Bengio, who championed unsupervised pre-training two decades ago believing in the power of synergistic knowledge, now expresses concern that the current approach hasn’t solved the critical problem of ensuring AI behavior aligns with human values. He contrasts this with his current research, dubbed “Scientist AI,” which focuses on building non-agentic systems designed for understanding the world through reliable prediction, rather than autonomous action or human imitation.
“Without a fundamental shift in our approach-away from uncontrolled autonomous agents and towards safe-by-design A.I.-these great advances could lead to catastrophic risks,” bengio stated. “Scientist A.I.” aims to be “epistemically honest,” avoiding confident falsehoods and sidestepping the issues of misalignment and deceptive behavior inherent in agentic AI.
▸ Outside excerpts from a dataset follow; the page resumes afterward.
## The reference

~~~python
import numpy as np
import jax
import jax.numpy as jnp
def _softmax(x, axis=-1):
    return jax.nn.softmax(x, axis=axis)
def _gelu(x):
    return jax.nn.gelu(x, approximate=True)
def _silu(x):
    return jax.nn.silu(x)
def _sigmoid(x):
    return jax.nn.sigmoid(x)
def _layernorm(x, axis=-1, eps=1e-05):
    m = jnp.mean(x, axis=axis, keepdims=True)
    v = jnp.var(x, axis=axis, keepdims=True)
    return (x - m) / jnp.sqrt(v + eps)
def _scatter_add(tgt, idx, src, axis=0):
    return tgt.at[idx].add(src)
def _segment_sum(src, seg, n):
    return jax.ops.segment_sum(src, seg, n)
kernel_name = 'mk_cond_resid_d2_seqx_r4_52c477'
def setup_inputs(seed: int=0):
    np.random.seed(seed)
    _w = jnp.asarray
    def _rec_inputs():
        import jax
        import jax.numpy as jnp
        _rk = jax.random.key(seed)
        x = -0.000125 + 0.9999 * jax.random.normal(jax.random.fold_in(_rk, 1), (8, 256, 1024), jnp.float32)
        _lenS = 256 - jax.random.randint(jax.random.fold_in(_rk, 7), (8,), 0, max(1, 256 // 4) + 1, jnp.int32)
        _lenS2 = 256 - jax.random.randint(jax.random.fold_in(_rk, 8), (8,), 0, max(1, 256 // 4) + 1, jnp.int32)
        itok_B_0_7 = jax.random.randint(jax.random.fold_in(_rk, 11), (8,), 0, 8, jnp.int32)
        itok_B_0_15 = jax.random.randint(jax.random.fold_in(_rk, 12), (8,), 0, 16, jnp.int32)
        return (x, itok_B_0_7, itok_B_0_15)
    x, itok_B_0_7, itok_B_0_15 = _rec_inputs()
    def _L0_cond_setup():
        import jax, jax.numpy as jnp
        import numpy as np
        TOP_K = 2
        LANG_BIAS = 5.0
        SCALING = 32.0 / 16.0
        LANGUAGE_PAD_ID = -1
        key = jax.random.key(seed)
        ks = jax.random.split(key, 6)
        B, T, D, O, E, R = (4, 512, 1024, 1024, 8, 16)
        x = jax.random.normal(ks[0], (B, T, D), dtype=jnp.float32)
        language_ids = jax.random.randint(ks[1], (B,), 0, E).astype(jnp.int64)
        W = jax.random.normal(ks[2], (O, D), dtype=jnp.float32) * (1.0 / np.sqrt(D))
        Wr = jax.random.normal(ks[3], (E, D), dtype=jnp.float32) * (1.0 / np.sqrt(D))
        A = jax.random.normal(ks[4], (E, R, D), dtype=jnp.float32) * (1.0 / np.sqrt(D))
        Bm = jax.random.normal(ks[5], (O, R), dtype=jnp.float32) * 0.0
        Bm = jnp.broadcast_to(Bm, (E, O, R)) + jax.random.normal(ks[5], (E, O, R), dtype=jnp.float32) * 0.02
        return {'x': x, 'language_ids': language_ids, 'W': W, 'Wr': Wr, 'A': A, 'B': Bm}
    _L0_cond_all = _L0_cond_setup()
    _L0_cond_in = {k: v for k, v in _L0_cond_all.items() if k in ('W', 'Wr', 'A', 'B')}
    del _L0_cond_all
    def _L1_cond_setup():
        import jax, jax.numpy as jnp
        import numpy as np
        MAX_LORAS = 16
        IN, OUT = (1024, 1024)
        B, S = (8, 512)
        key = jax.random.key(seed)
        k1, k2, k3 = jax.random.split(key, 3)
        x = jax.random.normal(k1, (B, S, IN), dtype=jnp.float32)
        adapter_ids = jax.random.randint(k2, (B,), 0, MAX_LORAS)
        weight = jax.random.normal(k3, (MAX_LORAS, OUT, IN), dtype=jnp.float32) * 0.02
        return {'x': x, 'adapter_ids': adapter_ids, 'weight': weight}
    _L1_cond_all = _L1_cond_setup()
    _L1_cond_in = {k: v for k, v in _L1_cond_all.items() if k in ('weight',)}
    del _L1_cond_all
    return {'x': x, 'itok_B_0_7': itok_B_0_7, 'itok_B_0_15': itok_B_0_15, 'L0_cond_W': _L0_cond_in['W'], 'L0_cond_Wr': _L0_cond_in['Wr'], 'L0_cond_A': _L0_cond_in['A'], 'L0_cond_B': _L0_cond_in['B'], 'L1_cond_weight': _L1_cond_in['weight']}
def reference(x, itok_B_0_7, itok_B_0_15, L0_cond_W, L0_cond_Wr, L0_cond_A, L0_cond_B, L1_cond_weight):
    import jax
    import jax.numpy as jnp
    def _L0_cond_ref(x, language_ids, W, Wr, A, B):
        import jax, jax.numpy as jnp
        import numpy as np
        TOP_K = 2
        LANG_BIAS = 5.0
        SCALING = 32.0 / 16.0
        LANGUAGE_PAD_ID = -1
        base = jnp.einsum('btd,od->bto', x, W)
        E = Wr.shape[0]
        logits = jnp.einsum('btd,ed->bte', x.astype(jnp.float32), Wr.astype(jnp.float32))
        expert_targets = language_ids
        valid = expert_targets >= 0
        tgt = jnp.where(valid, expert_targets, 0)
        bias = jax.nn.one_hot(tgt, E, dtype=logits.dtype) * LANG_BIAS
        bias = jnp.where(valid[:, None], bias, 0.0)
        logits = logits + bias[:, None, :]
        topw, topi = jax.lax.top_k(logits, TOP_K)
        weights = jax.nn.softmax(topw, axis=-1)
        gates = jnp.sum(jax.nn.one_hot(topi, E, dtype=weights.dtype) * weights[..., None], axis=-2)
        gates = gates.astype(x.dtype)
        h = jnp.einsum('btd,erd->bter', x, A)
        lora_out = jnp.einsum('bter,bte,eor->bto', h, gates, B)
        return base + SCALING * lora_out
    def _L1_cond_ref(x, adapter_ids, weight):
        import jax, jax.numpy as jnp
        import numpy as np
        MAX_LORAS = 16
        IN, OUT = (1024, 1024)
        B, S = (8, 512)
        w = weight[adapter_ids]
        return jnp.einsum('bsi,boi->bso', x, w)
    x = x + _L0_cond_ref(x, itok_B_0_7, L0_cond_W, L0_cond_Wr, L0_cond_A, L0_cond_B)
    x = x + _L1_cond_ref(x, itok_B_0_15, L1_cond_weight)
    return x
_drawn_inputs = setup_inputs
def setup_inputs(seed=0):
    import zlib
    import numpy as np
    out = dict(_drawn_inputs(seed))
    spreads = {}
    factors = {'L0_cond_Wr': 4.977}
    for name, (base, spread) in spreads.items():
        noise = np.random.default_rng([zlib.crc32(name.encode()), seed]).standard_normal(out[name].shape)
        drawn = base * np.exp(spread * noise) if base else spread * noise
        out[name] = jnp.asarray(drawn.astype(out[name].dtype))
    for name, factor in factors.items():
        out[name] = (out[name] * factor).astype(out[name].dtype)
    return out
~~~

The comments come as Canada seeks to maintain its strategic position in the global AI landscape. Bengio, who deliberately chose to build an AI hub in Quebec to foster open collaboration and prioritize AI for social good – areas like healthcare and climate change – believes Canada must focus on developing and securing its AI assets, nurturing domestic companies, and forging international alliances to remain competitive, particularly as other nations rapidly expand their AI capabilities. Mila,founded with these principles,has become a leading academic deep learning research center attracting talent focused on positive societal impact,offering a contrast to the more profit-driven habitat of Silicon Valley.